■ **What to do**:
Below are some entries. Copy each line that holds the string "have".

(Source records)

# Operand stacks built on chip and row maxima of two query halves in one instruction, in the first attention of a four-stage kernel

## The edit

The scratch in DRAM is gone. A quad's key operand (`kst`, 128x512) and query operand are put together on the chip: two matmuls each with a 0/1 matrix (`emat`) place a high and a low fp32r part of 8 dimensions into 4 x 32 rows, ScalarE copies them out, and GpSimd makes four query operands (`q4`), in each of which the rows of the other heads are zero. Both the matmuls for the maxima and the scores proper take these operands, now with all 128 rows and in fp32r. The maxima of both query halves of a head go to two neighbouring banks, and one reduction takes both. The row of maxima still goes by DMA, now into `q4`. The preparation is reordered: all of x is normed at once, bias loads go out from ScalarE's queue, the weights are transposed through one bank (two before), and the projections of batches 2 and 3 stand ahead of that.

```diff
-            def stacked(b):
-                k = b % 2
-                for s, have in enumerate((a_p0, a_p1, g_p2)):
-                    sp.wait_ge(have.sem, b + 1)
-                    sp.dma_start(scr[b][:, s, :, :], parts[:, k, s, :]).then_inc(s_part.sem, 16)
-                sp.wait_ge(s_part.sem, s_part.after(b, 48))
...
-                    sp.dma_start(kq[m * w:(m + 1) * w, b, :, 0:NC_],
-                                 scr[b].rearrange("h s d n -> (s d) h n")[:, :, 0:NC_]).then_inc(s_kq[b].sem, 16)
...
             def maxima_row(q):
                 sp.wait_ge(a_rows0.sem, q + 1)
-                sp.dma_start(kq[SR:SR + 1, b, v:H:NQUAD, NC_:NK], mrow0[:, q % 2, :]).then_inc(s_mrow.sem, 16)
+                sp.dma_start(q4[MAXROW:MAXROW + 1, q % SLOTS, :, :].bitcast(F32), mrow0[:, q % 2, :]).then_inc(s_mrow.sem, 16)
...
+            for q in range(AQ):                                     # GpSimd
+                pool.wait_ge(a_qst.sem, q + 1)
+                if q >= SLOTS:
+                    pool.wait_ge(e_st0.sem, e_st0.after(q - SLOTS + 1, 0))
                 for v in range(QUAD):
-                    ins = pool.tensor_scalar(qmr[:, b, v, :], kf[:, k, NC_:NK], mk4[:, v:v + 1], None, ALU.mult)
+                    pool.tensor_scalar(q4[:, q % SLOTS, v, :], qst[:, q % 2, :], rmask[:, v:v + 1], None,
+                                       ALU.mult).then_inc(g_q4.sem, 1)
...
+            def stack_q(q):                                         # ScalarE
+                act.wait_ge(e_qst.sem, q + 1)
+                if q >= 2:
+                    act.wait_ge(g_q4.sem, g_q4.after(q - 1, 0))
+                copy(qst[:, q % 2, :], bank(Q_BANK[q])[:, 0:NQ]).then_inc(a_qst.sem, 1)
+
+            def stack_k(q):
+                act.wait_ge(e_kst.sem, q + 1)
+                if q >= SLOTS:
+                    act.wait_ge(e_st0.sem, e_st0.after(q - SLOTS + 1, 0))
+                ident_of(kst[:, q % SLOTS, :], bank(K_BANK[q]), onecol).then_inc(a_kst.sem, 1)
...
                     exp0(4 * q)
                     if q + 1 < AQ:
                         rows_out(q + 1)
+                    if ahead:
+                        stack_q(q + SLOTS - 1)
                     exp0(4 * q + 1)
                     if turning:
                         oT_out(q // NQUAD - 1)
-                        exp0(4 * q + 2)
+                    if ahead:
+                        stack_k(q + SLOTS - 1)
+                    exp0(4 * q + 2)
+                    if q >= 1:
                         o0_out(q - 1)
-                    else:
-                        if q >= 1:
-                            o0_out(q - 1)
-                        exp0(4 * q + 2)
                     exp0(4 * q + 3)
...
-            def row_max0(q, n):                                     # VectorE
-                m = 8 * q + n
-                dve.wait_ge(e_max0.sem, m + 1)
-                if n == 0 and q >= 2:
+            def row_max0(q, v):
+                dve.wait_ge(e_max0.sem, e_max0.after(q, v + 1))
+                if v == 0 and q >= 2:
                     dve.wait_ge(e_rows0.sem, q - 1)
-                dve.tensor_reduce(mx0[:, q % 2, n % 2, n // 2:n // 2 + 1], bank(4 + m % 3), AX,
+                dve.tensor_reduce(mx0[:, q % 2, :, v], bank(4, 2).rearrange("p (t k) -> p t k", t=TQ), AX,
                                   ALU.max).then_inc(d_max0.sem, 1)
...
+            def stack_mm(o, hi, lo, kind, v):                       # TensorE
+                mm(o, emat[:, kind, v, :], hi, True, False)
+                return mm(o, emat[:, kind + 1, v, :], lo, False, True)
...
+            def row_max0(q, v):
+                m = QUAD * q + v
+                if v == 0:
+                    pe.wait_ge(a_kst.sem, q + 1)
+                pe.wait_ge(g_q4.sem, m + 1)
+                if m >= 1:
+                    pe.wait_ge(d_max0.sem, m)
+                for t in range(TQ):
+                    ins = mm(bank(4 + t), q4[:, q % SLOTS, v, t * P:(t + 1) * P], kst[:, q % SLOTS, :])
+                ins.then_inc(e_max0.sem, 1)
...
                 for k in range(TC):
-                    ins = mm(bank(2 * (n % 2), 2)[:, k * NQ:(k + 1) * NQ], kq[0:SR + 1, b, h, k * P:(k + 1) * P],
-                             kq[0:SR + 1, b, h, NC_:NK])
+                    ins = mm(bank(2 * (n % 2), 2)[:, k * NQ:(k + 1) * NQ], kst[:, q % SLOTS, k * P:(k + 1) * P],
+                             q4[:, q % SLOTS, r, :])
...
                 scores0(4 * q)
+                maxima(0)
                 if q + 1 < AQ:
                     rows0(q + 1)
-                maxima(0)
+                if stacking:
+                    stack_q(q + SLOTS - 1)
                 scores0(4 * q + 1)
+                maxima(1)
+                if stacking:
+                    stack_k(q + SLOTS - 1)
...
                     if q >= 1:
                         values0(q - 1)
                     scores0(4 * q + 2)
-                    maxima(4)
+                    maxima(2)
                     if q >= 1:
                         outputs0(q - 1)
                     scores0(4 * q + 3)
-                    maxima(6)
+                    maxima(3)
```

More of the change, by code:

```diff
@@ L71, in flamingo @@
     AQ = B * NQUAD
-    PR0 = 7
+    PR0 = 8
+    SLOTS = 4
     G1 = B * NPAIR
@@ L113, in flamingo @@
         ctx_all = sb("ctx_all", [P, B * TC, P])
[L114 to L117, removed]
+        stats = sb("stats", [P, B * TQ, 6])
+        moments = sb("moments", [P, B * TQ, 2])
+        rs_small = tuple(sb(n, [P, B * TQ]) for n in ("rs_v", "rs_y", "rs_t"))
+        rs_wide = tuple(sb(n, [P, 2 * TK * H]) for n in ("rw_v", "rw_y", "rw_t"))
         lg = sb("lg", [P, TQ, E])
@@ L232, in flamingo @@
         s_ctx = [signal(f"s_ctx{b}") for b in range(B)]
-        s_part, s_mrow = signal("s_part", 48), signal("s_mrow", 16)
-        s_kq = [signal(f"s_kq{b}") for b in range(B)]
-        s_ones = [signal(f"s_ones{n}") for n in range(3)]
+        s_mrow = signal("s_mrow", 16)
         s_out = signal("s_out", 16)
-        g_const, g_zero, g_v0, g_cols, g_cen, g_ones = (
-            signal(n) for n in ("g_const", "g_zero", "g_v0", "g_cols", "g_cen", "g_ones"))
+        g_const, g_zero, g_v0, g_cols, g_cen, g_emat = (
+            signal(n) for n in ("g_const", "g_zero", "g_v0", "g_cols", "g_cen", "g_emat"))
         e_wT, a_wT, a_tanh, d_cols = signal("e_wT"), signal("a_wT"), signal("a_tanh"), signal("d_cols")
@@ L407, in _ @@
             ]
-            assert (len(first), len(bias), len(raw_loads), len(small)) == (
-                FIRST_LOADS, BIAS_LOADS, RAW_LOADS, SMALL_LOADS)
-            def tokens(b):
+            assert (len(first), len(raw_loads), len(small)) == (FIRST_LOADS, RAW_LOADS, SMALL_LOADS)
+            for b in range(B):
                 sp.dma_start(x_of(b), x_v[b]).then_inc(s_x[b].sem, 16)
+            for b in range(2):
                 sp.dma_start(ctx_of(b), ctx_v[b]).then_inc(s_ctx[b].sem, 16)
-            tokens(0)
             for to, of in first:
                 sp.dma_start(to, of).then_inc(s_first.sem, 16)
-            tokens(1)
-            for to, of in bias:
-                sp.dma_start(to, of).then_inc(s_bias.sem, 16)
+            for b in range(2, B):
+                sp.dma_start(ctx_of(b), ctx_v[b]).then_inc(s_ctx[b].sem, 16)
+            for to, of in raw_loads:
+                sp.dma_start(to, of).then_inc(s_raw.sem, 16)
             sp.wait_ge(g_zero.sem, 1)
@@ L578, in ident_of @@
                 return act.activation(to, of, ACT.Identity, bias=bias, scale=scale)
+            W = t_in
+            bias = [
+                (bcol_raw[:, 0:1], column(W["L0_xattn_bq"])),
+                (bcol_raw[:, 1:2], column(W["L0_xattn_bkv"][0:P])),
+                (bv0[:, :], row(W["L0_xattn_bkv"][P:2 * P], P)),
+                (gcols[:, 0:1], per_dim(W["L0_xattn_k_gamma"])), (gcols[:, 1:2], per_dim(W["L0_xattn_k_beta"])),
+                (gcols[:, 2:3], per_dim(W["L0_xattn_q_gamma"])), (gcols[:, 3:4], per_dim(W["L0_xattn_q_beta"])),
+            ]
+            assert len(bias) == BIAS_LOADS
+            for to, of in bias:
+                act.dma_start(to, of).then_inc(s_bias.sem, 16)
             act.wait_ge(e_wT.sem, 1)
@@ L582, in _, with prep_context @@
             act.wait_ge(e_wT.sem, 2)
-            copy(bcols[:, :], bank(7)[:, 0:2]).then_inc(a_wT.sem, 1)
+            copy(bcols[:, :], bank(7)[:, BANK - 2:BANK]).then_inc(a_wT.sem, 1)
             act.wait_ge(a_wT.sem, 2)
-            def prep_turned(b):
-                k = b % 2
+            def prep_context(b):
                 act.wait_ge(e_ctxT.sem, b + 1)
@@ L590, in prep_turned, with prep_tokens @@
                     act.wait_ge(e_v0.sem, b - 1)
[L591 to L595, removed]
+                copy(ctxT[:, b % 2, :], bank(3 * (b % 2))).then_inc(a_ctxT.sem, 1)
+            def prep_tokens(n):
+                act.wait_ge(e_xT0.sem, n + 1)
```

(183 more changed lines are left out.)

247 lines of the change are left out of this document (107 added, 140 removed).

■ **Reply**:
-                for s, have in enumerate((a_p0, a_p1, g_p2)):
-                    sp.wait_ge(have.sem, b + 1)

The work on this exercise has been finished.